From Legal Literacy to Legal Capability: Reimagining Pro Bono through Youth Engagement in Social Justice

This interactive session reimagines pro bono by exploring how youth legal capability can be cultivated as a foundation for engaging in social problems and advancing sustainable access to justice. Across many societies, limited legal literacy remains a systemic barrier for young people seeking to navigate legal systems and respond to pressing social issues.
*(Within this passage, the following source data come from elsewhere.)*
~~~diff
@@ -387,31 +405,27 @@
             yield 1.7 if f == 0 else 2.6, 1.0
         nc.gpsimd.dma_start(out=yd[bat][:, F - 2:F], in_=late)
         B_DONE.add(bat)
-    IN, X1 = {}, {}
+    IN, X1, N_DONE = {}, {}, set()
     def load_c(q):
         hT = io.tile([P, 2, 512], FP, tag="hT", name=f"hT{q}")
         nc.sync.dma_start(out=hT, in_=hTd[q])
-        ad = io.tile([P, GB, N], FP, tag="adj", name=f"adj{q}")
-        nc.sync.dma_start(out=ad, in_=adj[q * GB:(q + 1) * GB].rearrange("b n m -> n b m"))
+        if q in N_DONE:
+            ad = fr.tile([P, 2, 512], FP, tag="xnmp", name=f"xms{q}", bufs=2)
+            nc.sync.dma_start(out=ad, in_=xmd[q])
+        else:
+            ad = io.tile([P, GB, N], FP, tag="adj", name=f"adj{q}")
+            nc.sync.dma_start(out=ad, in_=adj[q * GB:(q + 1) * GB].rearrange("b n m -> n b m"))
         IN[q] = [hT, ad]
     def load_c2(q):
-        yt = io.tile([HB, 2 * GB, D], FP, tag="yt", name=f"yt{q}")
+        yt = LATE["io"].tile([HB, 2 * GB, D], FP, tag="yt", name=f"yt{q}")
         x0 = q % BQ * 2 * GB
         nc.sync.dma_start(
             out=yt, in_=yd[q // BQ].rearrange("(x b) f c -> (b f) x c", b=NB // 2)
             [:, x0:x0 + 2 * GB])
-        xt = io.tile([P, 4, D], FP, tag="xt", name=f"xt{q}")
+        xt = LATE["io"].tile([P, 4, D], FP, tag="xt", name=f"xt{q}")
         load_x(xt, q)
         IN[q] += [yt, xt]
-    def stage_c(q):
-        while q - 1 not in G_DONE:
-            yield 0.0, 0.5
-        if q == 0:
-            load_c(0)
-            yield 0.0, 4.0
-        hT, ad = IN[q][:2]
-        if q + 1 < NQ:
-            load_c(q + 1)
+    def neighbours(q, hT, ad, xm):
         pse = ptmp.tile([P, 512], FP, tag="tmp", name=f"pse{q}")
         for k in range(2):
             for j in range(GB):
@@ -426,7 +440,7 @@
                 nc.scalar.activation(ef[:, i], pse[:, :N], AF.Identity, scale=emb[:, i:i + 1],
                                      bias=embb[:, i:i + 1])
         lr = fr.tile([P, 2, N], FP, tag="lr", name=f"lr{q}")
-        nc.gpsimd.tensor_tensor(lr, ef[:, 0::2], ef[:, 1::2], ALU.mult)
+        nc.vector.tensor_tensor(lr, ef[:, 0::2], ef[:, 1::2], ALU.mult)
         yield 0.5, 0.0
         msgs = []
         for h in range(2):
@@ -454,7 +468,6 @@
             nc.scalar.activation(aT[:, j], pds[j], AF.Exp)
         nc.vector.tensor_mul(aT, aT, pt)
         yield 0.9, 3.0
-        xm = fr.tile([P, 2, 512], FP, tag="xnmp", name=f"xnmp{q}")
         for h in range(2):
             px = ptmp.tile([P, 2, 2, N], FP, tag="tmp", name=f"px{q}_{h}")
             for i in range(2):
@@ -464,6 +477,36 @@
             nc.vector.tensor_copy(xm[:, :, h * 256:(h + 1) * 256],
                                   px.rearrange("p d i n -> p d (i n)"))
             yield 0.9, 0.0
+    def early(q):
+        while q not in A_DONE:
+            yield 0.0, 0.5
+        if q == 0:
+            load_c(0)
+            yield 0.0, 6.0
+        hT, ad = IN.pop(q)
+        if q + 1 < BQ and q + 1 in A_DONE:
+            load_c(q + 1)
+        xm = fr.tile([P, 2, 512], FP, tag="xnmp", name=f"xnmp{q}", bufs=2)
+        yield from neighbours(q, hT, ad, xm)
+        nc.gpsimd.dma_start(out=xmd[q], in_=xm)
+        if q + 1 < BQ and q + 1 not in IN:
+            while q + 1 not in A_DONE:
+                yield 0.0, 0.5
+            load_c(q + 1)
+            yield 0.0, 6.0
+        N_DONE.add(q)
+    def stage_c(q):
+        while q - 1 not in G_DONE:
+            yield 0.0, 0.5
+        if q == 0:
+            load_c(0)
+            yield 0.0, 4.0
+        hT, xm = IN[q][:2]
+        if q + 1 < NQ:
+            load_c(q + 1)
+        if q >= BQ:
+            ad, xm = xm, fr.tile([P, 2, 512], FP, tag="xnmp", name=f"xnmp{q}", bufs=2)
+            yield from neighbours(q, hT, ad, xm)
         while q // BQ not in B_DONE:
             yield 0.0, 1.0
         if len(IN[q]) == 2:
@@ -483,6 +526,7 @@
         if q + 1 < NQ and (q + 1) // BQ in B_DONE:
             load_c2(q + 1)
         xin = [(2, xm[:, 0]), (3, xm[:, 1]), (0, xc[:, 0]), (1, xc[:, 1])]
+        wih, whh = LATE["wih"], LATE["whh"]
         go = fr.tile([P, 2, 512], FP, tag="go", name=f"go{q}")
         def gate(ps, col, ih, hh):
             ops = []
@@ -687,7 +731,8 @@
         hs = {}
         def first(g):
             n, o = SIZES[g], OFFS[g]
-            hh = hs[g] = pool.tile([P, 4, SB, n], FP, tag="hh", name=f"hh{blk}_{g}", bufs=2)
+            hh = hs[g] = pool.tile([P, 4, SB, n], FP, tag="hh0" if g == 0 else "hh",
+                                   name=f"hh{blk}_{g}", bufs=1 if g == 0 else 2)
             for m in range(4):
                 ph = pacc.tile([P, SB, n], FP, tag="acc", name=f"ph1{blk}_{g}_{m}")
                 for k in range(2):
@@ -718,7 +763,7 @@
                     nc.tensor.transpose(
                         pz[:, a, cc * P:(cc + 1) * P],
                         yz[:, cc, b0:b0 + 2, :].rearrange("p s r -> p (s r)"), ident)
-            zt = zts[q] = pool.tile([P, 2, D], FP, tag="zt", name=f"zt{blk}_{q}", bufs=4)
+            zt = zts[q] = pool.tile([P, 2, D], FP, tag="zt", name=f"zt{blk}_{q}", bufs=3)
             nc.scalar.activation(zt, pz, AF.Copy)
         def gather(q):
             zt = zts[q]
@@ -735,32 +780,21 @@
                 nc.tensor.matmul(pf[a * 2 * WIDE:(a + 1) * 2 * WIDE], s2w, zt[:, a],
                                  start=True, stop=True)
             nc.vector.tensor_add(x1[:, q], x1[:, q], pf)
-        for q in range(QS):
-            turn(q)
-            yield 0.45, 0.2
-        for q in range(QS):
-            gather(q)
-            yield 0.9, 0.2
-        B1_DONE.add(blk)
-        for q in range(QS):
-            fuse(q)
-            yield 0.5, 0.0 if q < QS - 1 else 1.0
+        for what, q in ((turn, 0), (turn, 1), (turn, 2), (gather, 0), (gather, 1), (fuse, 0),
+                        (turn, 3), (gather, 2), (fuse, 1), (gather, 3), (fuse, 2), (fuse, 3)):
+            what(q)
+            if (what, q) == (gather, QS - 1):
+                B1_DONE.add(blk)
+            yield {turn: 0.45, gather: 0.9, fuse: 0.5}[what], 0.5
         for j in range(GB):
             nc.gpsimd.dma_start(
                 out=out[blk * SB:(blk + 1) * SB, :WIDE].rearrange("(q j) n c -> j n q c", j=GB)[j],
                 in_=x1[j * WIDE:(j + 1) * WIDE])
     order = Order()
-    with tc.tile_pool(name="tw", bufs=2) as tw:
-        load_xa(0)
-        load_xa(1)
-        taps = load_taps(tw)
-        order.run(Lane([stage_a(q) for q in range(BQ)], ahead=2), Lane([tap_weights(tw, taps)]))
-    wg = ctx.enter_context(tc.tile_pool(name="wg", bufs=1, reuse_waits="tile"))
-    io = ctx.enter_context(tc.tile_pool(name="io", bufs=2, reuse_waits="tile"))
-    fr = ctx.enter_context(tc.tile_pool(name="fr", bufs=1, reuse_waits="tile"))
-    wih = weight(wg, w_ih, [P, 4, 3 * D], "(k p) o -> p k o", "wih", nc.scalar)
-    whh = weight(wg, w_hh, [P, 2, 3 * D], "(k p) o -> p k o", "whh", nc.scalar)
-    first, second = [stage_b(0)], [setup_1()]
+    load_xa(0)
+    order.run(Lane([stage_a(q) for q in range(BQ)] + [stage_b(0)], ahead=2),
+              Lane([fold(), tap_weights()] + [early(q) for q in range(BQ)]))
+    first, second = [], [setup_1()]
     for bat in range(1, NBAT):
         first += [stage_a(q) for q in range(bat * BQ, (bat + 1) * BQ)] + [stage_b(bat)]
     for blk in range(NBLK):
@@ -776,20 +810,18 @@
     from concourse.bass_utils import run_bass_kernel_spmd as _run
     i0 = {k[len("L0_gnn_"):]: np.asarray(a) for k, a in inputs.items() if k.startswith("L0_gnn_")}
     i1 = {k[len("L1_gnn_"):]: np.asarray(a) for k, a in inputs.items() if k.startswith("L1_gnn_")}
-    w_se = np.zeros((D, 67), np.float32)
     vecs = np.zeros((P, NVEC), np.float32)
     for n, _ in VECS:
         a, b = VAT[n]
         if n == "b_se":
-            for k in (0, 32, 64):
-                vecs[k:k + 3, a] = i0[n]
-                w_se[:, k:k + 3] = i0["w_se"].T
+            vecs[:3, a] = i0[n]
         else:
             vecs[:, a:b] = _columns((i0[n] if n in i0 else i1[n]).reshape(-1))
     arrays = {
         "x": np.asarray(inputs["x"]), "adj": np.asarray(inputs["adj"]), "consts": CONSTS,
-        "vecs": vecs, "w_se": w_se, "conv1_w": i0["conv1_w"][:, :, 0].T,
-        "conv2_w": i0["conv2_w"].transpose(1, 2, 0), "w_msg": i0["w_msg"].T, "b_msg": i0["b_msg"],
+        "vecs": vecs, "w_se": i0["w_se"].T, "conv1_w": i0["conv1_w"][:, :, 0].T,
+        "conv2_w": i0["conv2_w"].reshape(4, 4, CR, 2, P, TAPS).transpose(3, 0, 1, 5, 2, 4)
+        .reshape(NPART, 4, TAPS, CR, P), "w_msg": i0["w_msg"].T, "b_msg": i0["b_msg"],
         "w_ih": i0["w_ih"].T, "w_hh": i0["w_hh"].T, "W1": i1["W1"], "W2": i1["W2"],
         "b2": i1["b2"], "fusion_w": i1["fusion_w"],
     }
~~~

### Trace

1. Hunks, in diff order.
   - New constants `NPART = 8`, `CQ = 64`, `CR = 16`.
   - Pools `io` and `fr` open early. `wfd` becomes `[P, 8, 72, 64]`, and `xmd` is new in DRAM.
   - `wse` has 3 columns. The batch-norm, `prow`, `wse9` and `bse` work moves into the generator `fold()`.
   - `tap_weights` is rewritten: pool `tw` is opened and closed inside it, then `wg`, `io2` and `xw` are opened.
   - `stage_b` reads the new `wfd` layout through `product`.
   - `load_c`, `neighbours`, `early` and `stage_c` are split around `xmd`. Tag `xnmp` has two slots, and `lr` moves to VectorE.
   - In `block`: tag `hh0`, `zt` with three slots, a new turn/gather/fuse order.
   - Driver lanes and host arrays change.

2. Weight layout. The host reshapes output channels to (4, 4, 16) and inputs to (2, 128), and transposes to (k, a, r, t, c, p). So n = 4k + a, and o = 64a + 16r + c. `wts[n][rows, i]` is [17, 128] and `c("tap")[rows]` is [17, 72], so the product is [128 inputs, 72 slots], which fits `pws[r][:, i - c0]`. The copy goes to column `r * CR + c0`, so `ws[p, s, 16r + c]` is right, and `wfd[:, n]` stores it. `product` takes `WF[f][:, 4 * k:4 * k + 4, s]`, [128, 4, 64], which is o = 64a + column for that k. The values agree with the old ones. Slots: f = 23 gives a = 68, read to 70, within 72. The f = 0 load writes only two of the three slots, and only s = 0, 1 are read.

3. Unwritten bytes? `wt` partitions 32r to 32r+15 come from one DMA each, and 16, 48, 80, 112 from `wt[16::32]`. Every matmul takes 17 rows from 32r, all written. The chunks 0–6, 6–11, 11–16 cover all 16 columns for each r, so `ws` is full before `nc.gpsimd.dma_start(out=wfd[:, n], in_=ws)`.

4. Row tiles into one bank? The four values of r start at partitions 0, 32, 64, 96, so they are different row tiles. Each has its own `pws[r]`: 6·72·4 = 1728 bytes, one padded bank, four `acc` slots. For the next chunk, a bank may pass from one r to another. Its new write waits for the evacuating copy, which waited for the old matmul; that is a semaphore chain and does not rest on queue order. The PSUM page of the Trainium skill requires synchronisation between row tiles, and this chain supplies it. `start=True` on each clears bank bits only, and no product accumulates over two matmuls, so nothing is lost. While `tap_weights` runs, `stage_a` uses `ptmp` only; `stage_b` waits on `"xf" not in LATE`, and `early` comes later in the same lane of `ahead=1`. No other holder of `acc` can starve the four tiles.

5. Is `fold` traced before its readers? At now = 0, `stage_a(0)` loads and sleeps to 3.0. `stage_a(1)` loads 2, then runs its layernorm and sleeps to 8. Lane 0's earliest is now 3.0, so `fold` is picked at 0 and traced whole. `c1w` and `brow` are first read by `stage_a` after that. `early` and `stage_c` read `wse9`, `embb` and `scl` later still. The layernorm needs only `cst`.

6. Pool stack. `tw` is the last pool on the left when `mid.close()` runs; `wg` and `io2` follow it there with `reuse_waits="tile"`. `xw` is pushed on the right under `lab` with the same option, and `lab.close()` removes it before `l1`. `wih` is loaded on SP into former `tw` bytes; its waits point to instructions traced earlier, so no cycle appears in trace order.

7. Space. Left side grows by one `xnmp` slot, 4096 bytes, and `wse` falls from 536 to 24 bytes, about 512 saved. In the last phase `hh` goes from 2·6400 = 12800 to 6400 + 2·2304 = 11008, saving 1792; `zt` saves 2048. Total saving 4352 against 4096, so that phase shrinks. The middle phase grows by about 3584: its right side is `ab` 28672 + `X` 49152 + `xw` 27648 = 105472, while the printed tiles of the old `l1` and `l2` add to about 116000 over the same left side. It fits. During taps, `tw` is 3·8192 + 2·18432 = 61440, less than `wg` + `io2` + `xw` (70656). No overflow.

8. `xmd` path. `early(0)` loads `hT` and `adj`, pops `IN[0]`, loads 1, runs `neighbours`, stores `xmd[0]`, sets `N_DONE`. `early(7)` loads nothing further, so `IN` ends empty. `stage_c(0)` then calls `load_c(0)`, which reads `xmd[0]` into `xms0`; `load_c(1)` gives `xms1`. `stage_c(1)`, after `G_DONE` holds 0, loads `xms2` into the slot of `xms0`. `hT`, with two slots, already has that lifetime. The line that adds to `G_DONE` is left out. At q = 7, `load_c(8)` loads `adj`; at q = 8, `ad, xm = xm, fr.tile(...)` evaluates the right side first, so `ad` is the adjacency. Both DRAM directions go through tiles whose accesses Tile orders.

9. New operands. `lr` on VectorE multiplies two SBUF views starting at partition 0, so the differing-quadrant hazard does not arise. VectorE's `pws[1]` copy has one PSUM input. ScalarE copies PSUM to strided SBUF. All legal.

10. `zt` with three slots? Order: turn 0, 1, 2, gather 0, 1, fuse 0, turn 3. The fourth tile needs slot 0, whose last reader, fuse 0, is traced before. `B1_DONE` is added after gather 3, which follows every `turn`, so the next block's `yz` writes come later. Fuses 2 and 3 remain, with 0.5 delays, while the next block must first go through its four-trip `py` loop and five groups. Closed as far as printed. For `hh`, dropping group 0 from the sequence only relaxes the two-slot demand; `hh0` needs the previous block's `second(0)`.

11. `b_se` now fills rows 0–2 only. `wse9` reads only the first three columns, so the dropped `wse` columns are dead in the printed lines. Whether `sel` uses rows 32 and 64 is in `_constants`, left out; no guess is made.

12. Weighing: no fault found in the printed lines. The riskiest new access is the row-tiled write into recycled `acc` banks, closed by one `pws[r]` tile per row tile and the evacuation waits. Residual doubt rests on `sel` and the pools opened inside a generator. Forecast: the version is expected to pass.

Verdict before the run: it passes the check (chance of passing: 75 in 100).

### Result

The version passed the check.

Moving beyond traditional reactive legal aid models, this session examines how pro bono lawyers, educators, and civil society actors can collaborate to build legal capability through school-based justice education and community engagement.

Drawing on diverse initiatives—including ongoing pro bono legal education with pre-teens in Japan, the nationwide empowerment movement sparked by Kodomo Roppo, clinical legal education practices in Asia, and cross-border human rights dialogue projects with high school students—the session explores how empathy, legal reasoning, and civic agency can be integrated.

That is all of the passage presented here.